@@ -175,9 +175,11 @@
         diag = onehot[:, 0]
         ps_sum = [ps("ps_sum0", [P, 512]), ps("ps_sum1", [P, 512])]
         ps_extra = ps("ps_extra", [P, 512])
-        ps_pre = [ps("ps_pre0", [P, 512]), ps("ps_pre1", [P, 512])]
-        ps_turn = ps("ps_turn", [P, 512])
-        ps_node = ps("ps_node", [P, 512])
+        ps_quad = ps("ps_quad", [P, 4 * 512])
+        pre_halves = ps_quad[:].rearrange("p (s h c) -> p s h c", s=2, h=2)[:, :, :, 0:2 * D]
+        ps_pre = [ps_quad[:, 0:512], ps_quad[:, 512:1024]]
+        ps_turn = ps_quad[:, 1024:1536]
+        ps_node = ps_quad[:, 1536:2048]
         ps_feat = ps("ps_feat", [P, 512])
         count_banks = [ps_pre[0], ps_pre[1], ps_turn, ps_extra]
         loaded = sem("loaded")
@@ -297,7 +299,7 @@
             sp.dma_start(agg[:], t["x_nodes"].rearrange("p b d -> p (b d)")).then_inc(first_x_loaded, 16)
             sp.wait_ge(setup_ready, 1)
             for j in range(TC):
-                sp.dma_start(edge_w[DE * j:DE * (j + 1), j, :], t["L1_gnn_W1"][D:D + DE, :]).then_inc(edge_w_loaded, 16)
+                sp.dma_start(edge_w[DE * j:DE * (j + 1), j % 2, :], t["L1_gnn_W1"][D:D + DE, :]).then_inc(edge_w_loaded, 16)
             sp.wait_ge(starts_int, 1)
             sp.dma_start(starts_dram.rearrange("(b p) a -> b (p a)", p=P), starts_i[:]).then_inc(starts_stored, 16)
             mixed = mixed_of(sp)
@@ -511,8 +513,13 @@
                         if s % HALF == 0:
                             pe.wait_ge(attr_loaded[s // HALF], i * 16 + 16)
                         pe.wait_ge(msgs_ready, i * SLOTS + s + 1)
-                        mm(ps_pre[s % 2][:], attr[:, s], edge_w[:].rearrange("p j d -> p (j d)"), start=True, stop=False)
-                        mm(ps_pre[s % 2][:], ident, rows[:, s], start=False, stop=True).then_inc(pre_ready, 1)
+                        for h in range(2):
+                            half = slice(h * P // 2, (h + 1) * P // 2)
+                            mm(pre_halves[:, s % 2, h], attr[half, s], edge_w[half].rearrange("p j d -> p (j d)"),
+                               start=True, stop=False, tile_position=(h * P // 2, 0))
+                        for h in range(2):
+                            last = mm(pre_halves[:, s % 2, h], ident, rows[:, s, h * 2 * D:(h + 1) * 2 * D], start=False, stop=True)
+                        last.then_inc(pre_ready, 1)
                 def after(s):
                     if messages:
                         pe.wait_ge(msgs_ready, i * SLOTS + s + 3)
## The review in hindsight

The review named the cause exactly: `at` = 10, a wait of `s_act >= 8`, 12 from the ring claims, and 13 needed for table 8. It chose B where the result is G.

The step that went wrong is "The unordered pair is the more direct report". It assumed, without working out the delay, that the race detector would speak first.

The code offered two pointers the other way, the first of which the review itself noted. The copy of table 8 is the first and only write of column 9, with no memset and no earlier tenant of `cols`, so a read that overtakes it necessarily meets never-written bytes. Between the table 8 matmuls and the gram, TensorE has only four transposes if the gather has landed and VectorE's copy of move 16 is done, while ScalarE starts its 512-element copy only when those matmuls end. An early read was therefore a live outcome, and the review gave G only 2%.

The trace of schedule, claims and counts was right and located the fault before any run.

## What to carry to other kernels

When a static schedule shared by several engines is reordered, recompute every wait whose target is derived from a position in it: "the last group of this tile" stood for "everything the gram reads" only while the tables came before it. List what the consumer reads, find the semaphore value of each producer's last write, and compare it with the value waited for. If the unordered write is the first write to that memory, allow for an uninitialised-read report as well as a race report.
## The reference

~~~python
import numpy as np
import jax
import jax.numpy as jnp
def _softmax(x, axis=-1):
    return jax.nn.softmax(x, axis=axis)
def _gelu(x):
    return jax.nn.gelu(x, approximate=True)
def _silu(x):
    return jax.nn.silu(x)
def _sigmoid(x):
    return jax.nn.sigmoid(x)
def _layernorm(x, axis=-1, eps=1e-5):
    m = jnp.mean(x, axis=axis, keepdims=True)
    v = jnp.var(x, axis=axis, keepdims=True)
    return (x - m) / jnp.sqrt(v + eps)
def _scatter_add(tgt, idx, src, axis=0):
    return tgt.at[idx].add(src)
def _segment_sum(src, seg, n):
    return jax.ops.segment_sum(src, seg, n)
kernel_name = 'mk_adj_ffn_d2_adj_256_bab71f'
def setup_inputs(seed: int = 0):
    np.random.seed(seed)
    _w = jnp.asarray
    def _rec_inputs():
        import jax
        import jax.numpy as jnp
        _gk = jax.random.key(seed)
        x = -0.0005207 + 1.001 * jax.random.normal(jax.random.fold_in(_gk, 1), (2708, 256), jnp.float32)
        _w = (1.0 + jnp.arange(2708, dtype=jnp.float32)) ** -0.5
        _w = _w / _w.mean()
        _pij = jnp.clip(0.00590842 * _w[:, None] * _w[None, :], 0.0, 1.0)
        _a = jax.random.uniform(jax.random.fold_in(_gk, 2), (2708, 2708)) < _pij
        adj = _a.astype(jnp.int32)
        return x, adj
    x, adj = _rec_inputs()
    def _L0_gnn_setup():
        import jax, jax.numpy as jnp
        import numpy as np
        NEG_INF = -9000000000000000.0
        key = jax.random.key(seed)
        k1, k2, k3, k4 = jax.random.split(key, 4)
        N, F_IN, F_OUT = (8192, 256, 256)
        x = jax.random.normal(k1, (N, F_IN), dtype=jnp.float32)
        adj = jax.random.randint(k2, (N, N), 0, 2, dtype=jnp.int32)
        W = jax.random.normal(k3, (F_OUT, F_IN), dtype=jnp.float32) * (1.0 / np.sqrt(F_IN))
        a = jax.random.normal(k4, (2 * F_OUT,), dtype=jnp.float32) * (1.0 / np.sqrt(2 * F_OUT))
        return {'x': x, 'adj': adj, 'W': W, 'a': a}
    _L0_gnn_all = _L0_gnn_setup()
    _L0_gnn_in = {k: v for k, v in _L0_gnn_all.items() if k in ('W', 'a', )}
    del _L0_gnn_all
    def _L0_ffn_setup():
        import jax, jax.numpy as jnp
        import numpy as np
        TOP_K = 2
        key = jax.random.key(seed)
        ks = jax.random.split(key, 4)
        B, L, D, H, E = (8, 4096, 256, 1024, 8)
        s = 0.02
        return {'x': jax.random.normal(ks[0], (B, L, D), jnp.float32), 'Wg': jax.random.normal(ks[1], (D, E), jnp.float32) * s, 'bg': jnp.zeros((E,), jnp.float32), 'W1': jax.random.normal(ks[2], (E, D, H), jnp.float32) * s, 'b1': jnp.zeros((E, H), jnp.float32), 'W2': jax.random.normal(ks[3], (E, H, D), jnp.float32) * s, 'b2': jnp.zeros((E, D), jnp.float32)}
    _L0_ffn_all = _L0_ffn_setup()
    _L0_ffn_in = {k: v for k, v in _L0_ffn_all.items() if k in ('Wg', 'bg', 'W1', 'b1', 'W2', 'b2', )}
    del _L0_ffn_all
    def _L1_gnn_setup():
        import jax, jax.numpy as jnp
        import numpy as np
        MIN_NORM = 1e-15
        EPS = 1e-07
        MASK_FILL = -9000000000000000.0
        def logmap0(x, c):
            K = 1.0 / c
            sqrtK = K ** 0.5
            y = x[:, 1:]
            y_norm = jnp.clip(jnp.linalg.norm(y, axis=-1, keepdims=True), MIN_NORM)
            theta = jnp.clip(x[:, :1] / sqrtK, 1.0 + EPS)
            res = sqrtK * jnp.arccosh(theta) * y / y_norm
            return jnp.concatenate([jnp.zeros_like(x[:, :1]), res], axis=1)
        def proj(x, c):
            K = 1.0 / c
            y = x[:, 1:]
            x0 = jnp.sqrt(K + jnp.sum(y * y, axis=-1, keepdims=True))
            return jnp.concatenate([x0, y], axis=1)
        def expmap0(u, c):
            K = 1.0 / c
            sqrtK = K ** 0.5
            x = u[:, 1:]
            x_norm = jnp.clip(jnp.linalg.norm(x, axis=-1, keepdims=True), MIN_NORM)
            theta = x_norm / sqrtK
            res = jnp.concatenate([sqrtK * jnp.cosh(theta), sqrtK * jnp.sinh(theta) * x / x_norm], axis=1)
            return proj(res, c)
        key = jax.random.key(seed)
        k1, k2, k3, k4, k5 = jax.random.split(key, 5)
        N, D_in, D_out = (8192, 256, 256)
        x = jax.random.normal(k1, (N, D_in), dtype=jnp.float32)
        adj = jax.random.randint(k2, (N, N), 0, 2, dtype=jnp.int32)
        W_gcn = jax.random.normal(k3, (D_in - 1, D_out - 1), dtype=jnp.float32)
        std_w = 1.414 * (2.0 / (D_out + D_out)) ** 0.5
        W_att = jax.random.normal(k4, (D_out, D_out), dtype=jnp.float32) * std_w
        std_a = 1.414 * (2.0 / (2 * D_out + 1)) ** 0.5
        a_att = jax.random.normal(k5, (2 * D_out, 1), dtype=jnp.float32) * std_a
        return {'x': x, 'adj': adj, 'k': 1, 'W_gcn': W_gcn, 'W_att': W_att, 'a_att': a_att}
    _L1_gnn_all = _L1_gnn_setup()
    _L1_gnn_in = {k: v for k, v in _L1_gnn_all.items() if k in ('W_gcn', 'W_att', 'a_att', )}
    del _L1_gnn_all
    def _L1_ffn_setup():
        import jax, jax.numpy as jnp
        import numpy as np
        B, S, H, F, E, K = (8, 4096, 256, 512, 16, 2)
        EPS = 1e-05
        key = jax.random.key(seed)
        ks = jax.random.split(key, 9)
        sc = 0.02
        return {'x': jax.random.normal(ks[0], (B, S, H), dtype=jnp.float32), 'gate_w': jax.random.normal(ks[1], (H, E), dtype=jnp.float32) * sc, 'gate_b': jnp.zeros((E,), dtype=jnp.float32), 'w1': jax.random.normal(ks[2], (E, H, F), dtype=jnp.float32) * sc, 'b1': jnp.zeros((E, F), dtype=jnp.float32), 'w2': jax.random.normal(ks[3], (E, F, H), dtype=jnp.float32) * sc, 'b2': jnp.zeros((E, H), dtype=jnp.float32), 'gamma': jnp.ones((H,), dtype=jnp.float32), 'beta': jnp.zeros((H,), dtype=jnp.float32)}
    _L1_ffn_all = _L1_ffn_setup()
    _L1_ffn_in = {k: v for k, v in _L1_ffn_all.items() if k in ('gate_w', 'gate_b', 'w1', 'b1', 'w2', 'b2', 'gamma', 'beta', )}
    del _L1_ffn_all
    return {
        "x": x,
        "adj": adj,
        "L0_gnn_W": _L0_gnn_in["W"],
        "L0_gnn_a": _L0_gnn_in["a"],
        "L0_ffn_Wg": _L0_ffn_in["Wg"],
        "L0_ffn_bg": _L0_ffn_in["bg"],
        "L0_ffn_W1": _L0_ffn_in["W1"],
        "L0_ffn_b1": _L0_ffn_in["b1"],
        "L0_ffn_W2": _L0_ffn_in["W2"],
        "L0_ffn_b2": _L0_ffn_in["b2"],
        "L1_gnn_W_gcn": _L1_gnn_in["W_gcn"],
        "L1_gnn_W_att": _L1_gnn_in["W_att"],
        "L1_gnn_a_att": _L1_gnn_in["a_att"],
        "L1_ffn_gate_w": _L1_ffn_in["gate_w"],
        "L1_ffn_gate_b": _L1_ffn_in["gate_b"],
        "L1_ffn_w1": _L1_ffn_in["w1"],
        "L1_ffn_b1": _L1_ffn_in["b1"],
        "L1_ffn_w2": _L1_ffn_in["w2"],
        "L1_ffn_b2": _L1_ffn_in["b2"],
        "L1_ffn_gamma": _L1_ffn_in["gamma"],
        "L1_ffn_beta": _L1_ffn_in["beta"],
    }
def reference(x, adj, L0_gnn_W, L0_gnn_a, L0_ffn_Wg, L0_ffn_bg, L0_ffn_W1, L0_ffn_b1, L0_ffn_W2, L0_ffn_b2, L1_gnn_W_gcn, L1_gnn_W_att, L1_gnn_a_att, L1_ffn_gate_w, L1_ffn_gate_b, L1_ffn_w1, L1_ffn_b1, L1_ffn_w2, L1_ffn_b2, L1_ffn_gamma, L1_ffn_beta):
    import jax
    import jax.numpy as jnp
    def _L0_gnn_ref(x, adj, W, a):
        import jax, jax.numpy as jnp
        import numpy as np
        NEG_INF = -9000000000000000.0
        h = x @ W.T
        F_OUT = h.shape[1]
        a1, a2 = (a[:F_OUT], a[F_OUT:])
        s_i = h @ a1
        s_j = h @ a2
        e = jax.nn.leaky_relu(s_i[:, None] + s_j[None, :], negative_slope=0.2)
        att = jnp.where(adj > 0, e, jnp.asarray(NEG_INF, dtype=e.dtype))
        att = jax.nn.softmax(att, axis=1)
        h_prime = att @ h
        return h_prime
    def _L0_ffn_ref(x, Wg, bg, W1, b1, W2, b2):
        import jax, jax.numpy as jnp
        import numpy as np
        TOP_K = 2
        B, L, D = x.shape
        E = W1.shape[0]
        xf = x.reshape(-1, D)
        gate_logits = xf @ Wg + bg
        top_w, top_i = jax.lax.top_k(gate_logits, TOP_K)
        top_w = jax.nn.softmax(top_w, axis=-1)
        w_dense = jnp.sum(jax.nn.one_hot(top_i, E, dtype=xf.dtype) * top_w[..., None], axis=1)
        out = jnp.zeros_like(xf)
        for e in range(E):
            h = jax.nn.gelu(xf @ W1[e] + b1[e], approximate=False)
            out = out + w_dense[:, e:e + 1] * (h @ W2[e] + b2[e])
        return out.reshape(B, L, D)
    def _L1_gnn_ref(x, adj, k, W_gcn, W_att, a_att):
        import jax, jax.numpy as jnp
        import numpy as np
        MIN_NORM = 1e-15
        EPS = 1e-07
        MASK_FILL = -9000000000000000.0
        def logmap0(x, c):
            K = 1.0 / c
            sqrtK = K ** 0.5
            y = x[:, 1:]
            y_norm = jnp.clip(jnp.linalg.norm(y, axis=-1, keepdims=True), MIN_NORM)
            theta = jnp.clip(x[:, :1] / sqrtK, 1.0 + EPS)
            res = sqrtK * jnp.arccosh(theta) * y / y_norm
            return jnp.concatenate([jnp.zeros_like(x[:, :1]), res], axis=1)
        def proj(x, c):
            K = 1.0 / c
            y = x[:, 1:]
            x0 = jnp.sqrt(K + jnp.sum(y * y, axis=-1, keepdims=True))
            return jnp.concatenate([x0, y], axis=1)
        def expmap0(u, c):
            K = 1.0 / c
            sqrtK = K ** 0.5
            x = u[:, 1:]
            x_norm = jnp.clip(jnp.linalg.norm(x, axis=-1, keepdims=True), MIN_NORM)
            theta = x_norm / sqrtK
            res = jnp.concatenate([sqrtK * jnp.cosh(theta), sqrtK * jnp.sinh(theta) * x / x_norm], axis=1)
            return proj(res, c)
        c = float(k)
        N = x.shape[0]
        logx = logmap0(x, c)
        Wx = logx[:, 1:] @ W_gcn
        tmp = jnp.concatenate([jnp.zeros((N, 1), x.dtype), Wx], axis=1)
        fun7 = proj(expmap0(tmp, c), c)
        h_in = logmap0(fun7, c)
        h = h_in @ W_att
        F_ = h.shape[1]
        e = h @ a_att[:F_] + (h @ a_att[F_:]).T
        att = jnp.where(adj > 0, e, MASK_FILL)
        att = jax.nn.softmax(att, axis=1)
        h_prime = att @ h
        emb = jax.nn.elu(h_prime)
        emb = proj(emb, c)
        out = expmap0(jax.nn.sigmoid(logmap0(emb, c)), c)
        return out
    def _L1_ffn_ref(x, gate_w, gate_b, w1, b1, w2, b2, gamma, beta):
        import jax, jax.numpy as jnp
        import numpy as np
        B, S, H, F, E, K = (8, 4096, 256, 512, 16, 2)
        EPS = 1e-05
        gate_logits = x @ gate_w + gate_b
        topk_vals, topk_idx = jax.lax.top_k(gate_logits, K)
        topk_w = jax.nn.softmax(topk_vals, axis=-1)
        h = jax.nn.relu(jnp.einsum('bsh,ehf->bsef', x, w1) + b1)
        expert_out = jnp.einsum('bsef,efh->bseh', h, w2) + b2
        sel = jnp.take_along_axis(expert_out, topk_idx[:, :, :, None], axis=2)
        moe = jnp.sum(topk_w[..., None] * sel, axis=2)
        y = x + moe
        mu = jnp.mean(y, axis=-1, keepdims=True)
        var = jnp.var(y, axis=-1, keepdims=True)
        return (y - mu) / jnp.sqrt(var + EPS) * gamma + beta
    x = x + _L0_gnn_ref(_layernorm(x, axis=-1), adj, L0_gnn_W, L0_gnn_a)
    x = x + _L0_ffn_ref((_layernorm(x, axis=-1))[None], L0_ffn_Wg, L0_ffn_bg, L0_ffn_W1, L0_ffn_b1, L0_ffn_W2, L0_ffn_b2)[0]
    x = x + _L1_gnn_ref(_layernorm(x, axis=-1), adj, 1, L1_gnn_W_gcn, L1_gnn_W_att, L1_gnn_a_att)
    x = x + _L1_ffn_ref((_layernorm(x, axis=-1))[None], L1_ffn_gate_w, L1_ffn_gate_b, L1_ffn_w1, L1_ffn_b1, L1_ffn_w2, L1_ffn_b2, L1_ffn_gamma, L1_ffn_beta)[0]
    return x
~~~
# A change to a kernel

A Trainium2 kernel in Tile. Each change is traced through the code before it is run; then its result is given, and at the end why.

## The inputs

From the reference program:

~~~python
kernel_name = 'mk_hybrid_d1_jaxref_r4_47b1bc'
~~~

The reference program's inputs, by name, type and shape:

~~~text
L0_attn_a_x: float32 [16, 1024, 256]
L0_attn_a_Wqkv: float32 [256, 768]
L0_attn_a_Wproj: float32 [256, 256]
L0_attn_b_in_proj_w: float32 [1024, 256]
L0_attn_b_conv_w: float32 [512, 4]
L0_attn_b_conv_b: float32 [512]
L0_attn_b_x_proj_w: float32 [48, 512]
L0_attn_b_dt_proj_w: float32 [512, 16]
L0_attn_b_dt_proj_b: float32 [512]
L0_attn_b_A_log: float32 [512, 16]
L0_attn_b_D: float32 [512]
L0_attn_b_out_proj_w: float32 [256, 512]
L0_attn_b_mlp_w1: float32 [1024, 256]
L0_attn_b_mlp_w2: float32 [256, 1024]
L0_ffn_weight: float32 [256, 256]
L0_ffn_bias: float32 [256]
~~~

## Activity
Reproduce each line from the data that has "unordered" in it.

## Exercise output
The step that went wrong is "The unordered pair is the more direct report". It assumed, without working out the delay, that the race detector would speak first.
When a static schedule shared by several engines is reordered, recompute every wait whose target is derived from a position in it: "the last group of this tile" stood for "everything the gram reads" only while the tables came before it. List what the consumer reads, find the semaphore value of each producer's last write, and compare it with the value waited for. If the unordered write is the first write to that memory, allow for an uninitialised-read report as well as a race report.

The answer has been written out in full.